Recueillir les représentations spatiales des enfants
9Bien que le dessin à main levée soit de longue date utilisé pour relever les représentations spatiales de l’enfant (Ladd, 1970), Rothwell (1974) précise que les compétences graphiques influencent peu la précision de la production spatiale des adultes, mais qu’en revanche la corrélation entre les compétences graphiques et la précision du dessin est beaucoup plus forte auprès des enfants, et plus particulièrement pour les environnements de large échelle. L’auteur juge cette technique comme étant inadéquate lorsqu’elle est utilisée dans ces conditions. L’alternative méthodologique consisterait à proposer une tâche de modélisation de l’espace à l’aide d’un ensemble limité de pièces à manipuler. Mais les rares études effectuées avec un tel outil (Piaget et al., 1960 ; Siegel et Schadler, 1977 ; Hart, 1981) ne nous permettent pas de connaître la limite inférieure de l’âge auquel les difficultés d’exécution peuvent apparaître. De plus, les précédents jeux de modélisation ont été conçus spécifiquement pour le terrain étudié (la salle de classe des enfants interrogés par exemple). Le Jeu de Reconstruction Spatiale (Ramadier et Bronner, 2006), un outil déjà testé auprès de populations adultes, est suffisamment souple pour qu’il ne soit pas spécifique à un espace urbain. Cependant, est-il administrable à des enfants et jusqu’à quelle limite inférieure d’âge ?
Méthologie
Échantillon
Un groupe de 20 enfants volontaires, scolarisés dans une école élémentaire de Boulogne-Billancourt, une des banlieues les plus denses de la région parisienne, a été interrogé. Tous les enfants résidaient dans cette commune.

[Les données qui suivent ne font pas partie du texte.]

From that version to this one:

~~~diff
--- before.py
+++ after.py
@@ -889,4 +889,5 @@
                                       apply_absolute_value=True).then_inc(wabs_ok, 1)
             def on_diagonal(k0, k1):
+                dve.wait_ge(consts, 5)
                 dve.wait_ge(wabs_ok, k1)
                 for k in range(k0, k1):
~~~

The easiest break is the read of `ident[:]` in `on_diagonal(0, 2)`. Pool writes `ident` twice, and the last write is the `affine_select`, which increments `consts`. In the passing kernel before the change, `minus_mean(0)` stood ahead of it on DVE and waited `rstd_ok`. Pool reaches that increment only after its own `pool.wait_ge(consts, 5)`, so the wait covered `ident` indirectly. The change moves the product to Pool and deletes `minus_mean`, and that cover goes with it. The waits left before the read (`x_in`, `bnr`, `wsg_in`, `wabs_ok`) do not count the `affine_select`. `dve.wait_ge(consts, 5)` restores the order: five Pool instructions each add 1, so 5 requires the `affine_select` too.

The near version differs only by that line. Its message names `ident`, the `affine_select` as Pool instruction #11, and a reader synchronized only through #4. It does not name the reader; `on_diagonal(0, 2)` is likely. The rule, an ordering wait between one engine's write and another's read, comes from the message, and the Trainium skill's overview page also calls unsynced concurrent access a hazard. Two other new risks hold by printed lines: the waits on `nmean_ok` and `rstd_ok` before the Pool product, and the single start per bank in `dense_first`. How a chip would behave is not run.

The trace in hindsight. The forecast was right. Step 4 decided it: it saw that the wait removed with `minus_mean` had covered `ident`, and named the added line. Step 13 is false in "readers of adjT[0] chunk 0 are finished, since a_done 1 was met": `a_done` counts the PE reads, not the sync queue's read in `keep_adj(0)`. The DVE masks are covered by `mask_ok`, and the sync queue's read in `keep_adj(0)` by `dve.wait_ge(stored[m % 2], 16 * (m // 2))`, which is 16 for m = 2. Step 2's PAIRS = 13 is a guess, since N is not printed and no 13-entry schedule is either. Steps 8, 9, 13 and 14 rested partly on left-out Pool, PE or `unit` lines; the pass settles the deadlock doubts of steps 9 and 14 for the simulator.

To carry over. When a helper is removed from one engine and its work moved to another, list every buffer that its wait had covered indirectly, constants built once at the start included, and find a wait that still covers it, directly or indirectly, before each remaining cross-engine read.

Les enfants des cinq niveaux de l’école élémentaire se répartissent de la manière suivante.
Garçon | Fille | Total | |
CP (6-7 ans) | 1 | 4 | 5 |
Notons cependant que dans cet échantillon, les garçons sont en moyenne plus âgés que les filles (resp. m = 8,6 et m = 7,6).
Procédure de recueil de la représentation cognitive de l’espace
Les connaissances environnementales, ainsi que leur organisation spatiale, ont été recueillies à l’aide d’une tâche de modélisation spatiale, appelé « jeu de reconstruction spatiale » (JRS). Cet outil, mis au point par T. Ramadier, permet de relever les mêmes informations que celles recueillies avec un dessin, tant au niveau des éléments cités que de la structure spatiale élaborée par le répondant.
La consigne introductive était la suivante :
« Vous habitez à Boulogne ? On va parler des endroits que vous connaissez à Boulogne. Donc, nous vous demandons de nous dire quels sont les endroits où vous allez habituellement autour de chez vous. Pour répondre à cette question “quels sont les endroits où vous allez habituellement ?”, je vais vous demander de reconstruire sur ce plateau (montrer le plateau) tous les endroits que vous connaissez autour de chez vous. » « Pour reconstruire tous les endroits que vous connaissez, vous allez utiliser ces petits objets (cf. illustration 1).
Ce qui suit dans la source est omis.